▶ **Exercise objective**
Among the records below, find the line that has "611.58 us |"; from there, give the lines again exactly, and stop after the line that has "### What happened to the run time?".

Records drawn from a dataset:
──────
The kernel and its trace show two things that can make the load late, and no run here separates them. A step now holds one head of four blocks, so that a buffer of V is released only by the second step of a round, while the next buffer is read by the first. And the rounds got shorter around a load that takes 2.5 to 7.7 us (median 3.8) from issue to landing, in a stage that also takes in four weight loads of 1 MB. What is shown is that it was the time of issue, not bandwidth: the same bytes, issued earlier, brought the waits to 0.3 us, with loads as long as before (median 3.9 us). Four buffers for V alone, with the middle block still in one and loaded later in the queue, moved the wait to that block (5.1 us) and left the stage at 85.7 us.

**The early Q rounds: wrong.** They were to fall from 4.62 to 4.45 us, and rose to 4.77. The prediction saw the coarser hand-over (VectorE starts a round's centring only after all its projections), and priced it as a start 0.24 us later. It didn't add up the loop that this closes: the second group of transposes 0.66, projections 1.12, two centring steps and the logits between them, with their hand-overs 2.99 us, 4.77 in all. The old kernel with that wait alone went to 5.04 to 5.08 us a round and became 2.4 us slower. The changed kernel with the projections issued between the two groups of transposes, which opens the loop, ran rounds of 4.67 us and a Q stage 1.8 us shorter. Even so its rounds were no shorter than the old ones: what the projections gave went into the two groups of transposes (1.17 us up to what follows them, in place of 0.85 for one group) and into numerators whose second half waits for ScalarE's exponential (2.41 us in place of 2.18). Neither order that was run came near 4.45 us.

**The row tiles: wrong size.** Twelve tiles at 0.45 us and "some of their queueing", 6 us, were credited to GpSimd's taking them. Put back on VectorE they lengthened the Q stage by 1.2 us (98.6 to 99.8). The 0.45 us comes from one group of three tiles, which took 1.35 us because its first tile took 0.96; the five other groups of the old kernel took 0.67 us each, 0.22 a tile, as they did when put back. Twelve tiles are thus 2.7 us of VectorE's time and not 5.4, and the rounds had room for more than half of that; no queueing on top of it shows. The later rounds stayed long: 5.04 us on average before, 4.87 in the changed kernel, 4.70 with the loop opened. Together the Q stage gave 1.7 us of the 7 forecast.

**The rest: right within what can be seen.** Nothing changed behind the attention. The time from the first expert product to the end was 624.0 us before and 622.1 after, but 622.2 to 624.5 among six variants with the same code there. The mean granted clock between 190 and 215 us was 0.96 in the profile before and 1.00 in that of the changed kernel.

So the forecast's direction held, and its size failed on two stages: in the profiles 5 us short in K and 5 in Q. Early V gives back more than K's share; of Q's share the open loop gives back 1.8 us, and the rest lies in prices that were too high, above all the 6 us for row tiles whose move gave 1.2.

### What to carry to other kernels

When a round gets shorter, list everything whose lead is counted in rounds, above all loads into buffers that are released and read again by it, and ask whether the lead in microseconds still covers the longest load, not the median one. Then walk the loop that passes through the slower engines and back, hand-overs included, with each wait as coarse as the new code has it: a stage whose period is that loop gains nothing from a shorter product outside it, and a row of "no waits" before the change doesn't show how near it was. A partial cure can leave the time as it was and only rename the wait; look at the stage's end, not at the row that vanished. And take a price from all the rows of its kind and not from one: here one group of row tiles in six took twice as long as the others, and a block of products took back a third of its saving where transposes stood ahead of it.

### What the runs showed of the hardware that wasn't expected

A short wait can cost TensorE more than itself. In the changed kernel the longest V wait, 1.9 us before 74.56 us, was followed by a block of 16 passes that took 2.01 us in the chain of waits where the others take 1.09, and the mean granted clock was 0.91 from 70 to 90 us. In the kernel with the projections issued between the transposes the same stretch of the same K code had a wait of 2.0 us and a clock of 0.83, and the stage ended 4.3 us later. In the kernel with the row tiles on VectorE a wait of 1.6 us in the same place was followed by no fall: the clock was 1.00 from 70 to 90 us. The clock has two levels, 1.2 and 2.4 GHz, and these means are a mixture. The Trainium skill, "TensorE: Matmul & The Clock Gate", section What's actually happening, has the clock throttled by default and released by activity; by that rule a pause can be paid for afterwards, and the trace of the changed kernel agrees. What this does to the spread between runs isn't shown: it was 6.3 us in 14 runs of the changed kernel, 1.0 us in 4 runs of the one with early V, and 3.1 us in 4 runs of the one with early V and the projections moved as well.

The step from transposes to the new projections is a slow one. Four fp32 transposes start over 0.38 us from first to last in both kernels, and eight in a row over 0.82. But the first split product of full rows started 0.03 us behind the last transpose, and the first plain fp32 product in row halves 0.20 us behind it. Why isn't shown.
──────
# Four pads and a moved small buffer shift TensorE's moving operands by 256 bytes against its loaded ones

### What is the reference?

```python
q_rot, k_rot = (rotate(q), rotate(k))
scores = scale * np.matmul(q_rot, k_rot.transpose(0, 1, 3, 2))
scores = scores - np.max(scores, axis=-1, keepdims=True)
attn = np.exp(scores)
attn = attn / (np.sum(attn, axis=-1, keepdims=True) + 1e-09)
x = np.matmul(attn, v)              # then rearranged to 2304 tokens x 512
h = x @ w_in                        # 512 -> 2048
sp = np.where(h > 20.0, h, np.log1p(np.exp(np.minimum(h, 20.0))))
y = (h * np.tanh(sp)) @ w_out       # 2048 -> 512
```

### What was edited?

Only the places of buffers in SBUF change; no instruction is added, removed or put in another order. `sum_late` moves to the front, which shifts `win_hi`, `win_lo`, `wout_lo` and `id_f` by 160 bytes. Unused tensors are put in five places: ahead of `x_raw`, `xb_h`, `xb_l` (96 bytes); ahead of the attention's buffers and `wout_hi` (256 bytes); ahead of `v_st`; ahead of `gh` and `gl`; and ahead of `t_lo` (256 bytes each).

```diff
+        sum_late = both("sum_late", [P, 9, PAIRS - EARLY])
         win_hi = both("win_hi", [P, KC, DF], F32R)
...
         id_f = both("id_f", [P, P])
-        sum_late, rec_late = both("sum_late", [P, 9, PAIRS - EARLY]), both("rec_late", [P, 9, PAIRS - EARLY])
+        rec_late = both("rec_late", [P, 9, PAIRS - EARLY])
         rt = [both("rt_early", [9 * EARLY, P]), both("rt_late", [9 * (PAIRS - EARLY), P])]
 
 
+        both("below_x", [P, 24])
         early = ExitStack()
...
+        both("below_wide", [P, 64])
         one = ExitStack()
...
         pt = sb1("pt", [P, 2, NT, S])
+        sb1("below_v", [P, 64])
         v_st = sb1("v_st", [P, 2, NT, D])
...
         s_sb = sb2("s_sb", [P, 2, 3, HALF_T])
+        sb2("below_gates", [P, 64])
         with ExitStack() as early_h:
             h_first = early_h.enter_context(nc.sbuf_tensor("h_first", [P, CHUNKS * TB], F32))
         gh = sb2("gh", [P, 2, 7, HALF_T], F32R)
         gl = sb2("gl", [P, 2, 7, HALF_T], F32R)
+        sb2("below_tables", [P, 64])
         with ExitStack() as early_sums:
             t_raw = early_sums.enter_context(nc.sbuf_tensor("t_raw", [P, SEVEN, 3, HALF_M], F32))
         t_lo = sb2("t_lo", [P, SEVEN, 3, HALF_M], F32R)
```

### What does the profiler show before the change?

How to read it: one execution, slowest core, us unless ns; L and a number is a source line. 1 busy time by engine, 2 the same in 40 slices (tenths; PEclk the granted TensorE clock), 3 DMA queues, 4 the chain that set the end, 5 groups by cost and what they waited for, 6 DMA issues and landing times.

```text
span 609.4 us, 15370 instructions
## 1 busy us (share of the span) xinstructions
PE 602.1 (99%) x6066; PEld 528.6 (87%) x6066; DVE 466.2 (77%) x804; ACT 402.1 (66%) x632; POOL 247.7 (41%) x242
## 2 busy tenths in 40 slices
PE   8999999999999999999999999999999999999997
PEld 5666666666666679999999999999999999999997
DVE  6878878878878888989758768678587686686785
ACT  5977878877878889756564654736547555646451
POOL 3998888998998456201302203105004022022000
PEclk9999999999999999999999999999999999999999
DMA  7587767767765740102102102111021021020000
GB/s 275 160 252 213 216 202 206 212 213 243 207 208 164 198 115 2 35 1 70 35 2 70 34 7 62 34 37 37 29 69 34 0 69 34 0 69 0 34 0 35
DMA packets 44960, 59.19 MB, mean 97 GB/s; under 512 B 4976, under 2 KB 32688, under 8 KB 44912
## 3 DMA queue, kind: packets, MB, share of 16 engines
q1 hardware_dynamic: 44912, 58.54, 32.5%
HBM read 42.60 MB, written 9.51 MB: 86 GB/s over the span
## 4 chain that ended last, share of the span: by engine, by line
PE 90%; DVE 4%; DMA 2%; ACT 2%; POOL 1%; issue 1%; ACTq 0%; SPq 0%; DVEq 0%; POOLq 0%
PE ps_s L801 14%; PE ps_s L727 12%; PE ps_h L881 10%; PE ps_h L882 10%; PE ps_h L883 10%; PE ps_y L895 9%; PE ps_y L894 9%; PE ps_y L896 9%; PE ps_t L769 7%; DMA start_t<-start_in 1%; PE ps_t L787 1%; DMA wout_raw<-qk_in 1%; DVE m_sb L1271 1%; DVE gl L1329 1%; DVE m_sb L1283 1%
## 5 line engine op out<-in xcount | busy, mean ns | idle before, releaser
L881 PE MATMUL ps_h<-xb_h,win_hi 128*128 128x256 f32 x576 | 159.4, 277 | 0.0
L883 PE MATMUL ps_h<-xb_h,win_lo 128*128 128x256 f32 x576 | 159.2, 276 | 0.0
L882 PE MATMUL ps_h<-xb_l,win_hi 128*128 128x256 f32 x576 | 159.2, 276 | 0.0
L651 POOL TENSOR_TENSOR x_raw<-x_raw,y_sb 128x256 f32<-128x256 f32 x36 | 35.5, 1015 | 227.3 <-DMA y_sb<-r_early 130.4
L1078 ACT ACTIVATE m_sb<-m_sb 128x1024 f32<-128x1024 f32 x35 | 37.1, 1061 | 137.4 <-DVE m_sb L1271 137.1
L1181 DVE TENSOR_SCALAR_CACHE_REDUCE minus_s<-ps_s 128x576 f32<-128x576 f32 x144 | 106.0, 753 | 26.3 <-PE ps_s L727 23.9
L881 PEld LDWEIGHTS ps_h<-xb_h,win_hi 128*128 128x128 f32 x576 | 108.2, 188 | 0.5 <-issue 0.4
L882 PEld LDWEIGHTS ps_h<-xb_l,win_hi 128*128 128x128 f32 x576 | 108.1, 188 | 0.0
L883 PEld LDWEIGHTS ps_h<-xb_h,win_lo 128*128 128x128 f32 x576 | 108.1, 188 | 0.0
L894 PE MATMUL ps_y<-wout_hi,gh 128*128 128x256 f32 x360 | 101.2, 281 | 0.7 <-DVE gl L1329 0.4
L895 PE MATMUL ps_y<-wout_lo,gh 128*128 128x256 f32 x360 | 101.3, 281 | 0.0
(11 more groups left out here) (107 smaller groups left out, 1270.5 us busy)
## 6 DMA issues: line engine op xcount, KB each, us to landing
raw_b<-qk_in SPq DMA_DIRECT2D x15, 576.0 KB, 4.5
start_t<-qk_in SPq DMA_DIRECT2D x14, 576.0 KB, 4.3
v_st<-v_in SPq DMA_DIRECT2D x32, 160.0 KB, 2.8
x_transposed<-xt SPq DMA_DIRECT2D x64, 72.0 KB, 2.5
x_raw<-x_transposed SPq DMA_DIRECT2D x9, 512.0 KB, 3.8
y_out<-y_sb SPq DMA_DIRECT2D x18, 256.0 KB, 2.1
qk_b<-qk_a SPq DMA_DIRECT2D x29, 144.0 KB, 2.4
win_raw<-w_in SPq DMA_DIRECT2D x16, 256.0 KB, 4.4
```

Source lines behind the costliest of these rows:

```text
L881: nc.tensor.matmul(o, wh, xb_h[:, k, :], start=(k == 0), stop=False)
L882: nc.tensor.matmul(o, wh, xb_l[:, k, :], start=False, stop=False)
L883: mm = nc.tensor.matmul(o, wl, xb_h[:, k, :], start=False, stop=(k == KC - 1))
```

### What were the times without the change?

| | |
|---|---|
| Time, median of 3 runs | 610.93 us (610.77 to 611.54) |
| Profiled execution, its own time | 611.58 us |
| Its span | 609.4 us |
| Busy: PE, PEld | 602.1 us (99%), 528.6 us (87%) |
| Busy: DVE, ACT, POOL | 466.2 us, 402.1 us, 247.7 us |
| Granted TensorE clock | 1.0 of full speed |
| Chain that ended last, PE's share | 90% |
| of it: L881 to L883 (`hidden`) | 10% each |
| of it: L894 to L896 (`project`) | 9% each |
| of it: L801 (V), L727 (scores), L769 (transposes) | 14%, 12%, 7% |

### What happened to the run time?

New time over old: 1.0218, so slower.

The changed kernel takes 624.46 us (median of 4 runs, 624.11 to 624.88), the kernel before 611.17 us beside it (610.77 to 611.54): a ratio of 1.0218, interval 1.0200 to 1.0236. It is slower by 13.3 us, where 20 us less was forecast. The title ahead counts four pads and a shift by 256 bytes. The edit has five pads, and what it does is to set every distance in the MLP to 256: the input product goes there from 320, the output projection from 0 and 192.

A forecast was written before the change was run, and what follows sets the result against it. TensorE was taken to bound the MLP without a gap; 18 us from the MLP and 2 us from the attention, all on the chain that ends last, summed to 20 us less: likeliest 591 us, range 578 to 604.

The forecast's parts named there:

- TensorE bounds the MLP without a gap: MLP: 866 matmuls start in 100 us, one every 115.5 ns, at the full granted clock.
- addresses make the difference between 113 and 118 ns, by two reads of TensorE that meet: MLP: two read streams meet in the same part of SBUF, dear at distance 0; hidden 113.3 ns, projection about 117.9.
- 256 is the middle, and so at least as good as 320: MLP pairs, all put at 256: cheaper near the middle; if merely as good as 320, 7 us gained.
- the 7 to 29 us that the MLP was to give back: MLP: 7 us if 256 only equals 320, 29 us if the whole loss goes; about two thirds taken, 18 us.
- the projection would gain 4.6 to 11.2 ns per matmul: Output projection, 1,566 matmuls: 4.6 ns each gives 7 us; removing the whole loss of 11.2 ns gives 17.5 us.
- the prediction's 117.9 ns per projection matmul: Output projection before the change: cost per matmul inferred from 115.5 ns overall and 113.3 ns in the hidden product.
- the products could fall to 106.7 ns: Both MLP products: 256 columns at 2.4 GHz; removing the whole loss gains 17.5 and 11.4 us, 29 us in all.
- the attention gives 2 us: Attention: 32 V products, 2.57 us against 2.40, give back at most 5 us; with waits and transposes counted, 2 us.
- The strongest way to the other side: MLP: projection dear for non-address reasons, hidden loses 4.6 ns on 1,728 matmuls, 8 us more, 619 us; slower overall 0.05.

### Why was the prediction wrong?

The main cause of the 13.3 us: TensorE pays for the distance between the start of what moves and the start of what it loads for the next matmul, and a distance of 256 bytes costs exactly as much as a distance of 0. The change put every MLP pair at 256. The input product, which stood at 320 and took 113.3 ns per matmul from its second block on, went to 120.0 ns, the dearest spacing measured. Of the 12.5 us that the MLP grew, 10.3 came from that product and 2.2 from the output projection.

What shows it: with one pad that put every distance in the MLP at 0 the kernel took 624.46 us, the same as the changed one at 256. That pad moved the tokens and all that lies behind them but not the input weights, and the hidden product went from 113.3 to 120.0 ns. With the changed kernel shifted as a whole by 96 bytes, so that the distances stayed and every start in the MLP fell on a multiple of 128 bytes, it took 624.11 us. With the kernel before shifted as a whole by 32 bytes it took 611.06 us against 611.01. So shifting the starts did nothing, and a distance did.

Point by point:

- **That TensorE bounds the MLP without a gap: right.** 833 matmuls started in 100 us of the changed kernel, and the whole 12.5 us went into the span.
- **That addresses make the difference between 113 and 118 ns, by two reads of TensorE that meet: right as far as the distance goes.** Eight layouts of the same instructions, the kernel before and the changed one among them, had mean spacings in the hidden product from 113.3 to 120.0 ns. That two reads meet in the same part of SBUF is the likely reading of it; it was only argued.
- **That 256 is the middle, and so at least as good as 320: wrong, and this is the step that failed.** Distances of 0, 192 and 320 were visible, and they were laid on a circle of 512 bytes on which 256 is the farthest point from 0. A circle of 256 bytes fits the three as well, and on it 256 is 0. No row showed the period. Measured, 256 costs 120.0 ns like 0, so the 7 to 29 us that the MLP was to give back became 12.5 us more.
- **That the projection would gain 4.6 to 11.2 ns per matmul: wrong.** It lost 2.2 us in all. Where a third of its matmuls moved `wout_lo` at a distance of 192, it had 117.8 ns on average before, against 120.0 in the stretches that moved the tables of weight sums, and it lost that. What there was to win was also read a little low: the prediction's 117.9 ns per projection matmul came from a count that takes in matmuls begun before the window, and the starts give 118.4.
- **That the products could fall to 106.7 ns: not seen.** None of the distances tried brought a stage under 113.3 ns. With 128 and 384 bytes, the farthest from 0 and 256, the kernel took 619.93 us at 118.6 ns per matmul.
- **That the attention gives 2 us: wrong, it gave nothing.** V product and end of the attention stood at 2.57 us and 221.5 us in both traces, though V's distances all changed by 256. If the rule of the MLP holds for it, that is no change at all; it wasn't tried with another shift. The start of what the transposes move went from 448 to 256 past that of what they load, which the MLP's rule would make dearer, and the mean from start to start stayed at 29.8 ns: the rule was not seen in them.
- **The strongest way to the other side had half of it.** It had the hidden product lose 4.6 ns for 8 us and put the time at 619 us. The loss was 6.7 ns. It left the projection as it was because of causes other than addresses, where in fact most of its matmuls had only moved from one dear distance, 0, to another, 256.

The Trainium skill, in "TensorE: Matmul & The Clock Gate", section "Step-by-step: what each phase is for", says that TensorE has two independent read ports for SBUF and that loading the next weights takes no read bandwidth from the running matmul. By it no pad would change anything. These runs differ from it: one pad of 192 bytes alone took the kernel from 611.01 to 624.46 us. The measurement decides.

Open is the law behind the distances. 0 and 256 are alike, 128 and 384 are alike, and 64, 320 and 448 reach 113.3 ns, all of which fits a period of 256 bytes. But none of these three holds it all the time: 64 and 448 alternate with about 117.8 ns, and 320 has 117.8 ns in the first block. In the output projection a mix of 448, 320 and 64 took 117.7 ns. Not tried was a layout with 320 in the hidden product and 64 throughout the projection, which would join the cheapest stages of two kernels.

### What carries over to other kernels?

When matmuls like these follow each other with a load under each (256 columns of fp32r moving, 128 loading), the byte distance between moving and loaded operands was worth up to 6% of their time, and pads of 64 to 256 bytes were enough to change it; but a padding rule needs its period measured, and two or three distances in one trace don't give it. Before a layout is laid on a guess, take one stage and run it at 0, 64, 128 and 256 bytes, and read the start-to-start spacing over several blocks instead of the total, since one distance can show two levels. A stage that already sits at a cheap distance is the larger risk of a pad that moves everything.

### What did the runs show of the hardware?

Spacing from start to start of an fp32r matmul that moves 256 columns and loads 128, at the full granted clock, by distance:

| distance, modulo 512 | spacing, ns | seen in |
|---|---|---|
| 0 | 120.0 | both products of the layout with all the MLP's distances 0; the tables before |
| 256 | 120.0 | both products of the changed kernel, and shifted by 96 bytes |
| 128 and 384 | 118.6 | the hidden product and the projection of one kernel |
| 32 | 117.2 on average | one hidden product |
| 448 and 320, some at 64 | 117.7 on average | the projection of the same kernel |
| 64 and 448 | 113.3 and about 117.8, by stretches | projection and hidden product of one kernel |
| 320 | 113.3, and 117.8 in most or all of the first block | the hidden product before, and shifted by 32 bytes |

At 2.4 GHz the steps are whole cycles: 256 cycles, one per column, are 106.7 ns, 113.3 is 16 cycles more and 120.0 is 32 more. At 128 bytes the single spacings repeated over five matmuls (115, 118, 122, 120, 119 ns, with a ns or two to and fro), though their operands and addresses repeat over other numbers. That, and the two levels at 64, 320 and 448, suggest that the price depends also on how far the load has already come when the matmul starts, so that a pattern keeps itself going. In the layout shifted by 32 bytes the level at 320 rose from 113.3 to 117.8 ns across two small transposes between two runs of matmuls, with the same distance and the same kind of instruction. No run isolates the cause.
──────
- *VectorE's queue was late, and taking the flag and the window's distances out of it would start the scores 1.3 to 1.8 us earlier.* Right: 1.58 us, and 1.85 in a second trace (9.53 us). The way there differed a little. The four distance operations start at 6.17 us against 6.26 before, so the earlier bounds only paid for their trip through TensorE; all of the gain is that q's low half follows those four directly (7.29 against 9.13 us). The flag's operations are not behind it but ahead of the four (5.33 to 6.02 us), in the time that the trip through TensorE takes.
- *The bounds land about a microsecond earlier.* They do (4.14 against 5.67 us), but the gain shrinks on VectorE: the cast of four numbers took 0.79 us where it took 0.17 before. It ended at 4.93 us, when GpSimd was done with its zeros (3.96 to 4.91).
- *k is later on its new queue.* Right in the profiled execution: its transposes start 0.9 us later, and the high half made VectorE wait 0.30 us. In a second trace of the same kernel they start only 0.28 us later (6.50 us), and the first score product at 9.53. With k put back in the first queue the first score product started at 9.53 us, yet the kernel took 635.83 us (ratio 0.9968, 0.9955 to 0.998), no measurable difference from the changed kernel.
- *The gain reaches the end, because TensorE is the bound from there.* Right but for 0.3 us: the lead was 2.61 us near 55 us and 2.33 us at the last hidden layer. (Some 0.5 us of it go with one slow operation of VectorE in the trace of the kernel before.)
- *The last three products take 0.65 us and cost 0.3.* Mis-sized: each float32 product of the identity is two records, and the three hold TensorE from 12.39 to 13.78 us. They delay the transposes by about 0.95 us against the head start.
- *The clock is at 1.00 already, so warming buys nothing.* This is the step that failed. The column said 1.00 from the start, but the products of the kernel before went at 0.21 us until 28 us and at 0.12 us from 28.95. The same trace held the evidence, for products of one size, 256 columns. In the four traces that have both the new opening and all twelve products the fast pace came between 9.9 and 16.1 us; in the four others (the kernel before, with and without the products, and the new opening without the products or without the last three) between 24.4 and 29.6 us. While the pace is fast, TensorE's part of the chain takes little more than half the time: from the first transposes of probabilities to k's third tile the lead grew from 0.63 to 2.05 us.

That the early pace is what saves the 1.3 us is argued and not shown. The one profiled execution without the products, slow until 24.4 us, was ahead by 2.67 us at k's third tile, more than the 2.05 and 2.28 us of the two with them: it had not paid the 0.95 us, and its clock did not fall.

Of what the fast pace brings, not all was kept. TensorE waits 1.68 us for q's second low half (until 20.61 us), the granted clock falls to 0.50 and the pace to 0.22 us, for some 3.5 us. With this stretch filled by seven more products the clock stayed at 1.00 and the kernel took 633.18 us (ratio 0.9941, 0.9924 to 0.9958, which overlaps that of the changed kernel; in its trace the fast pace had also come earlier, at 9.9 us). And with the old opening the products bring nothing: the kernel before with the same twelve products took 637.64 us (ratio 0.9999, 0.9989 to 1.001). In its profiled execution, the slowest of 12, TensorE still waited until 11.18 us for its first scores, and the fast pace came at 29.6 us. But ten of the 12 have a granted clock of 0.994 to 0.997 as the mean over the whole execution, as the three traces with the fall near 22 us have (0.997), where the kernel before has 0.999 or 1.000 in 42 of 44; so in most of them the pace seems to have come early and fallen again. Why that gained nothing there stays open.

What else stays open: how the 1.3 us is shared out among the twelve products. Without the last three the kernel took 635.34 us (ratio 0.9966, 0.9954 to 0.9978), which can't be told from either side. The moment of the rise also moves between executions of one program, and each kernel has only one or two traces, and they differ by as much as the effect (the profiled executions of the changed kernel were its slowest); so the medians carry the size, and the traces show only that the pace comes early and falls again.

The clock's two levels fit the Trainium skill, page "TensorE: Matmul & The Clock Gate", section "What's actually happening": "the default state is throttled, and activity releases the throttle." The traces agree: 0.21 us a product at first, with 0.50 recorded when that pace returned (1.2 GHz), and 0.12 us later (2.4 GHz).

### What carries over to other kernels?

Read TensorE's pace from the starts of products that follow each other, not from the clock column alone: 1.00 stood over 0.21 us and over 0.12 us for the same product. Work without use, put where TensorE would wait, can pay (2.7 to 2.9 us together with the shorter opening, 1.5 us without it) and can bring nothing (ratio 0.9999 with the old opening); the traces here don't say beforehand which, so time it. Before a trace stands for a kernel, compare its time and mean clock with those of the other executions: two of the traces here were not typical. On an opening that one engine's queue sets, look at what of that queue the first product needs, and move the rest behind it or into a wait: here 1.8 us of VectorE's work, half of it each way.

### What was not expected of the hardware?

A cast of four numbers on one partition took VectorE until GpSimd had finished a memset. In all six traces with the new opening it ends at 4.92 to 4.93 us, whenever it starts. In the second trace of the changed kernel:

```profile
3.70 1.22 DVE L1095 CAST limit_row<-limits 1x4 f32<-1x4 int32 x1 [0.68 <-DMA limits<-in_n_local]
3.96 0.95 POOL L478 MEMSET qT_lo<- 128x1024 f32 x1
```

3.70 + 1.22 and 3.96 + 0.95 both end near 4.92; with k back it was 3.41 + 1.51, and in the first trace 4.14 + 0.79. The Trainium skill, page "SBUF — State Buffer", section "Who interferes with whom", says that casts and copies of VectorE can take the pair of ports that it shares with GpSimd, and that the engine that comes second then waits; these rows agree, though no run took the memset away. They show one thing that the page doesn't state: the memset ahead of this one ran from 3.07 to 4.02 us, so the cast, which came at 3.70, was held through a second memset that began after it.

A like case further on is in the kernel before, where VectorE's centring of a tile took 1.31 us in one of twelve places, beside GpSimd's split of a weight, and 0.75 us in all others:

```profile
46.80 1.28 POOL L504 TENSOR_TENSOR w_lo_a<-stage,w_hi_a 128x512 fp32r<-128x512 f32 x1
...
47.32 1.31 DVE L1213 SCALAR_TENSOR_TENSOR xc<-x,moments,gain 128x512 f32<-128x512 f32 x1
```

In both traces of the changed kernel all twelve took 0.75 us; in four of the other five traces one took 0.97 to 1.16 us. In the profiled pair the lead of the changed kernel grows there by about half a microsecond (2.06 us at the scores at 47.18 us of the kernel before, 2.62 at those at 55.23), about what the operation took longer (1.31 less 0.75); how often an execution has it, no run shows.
──────
▶ **Written solution**
| Profiled execution, its own time | 611.58 us |
| Its span | 609.4 us |
| Busy: PE, PEld | 602.1 us (99%), 528.6 us (87%) |
| Busy: DVE, ACT, POOL | 466.2 us, 402.1 us, 247.7 us |
| Granted TensorE clock | 1.0 of full speed |
| Chain that ended last, PE's share | 90% |
| of it: L881 to L883 (`hidden`) | 10% each |
| of it: L894 to L896 (`project`) | 9% each |
| of it: L801 (V), L727 (scores), L769 (transposes) | 14%, 12%, 7% |

### What happened to the run time?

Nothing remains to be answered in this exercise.